A causal experiment using random-seed variation and cross-tuning showed that models sharing a pretrained backbone exhibit similar bias patterns regardless of finetuning data. Biases are planted during pretraining and merely swayed by instruction tuning.
Research demonstrates that LMs generate outputs inconsistent with their context because parametric knowledge from training dominates over in-context information. Textual prompting alone cannot override strong priors; causal intervention in representations is required.
A shift cipher study decomposed CoT into three independent factors: output probability alone swings accuracy from 26% to 70%, memorization matches pre-training frequency patterns, and genuine reasoning exists but accumulates error with each step. This resolves the reason-or-memorize debate by showing LLMs do both simultaneously.

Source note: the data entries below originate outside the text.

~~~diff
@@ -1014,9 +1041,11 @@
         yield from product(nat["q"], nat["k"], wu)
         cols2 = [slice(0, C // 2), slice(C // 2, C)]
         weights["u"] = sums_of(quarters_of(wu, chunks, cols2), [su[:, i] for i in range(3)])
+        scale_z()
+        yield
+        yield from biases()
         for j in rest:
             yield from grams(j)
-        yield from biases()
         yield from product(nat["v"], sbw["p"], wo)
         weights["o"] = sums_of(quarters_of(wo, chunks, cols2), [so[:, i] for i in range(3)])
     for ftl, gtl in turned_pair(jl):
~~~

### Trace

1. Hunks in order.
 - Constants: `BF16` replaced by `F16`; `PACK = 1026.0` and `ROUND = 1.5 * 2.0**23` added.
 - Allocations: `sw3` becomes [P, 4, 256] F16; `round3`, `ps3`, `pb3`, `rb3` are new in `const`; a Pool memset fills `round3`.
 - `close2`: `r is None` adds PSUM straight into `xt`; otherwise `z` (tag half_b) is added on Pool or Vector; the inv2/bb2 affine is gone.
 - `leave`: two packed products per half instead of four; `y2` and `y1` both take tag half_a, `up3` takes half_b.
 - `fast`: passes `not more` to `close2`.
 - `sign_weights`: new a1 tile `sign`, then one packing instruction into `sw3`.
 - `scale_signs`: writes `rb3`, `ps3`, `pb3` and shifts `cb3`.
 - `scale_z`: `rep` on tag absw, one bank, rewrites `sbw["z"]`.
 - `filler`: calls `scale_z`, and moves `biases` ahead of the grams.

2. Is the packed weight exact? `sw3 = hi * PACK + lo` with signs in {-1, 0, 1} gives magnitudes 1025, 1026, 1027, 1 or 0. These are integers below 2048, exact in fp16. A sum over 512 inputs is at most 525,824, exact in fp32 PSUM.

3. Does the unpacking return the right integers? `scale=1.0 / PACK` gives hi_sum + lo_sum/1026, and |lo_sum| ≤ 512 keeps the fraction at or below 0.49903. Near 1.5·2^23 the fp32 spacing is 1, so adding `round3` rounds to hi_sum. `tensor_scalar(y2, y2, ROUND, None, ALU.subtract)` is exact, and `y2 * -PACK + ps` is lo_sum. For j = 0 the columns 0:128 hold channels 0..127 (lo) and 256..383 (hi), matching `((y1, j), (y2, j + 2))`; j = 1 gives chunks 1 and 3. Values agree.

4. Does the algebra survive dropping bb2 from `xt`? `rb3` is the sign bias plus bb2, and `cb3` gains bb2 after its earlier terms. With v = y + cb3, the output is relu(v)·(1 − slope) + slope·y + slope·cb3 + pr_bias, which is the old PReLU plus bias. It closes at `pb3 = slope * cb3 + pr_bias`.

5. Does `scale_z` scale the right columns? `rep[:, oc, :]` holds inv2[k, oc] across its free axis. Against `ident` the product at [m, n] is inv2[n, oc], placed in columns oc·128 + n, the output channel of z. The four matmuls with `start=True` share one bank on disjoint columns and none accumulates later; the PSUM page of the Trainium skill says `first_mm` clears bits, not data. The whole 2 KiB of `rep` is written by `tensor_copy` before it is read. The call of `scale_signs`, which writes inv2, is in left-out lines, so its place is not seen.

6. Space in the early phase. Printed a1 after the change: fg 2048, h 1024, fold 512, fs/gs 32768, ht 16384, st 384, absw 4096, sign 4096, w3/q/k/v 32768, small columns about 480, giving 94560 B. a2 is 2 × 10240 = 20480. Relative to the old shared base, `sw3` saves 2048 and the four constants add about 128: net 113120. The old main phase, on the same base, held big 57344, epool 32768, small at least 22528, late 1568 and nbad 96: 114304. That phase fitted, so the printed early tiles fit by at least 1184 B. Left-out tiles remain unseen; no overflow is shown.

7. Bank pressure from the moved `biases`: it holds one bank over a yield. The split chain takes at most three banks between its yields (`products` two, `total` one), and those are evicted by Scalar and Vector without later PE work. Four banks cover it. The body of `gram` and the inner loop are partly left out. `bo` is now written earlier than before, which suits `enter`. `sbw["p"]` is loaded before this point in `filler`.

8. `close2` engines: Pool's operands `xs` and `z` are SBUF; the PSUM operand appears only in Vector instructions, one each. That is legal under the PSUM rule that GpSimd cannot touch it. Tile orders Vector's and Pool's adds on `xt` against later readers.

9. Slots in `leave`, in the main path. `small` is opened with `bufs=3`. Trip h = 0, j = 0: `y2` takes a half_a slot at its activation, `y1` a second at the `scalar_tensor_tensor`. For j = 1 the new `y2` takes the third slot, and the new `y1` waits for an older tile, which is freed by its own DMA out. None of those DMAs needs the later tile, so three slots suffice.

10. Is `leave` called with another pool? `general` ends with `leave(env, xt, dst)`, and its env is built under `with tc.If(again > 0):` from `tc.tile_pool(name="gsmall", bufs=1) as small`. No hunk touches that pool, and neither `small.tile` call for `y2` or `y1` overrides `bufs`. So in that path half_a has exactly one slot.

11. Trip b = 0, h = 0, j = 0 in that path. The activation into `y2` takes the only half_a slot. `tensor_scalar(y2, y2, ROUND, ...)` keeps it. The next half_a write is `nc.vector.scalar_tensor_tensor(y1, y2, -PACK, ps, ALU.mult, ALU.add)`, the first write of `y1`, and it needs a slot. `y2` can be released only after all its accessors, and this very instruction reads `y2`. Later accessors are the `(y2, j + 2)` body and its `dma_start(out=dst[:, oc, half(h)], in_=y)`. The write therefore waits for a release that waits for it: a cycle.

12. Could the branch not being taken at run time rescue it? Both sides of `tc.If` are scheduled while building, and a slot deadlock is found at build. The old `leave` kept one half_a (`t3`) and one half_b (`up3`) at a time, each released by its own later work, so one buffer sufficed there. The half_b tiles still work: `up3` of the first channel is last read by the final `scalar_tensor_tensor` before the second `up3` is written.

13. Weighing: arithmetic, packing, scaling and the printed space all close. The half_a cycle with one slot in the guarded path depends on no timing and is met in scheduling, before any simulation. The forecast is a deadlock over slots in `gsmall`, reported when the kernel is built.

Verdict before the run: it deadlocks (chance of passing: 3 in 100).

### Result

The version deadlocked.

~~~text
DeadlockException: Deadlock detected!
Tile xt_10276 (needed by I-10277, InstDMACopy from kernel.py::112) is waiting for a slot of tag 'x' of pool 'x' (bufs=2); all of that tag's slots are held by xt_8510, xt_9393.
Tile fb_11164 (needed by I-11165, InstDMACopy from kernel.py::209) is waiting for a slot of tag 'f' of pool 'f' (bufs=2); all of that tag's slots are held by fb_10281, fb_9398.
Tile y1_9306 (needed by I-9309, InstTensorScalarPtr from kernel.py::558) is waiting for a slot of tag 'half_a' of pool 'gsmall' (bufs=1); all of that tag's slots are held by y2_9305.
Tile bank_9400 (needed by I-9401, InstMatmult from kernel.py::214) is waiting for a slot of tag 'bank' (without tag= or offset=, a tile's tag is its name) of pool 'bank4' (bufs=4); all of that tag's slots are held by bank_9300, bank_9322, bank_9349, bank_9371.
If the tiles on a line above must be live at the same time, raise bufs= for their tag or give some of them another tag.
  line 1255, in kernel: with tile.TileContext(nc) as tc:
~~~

WordNet analysis shows hypernyms (general concepts) occur more frequently than hyponyms (specific ones). Combined with LLMs' frequency bias, this means preferring common paraphrases systematically drifts toward abstraction, erasing expert-level specificity.
Only ~20% of tokens exhibit high entropy as pivotal reasoning decision points; RLVR primarily adjusts these forking tokens. Training exclusively on them matches or exceeds full-gradient performance, revealing that the minority carries the learning signal.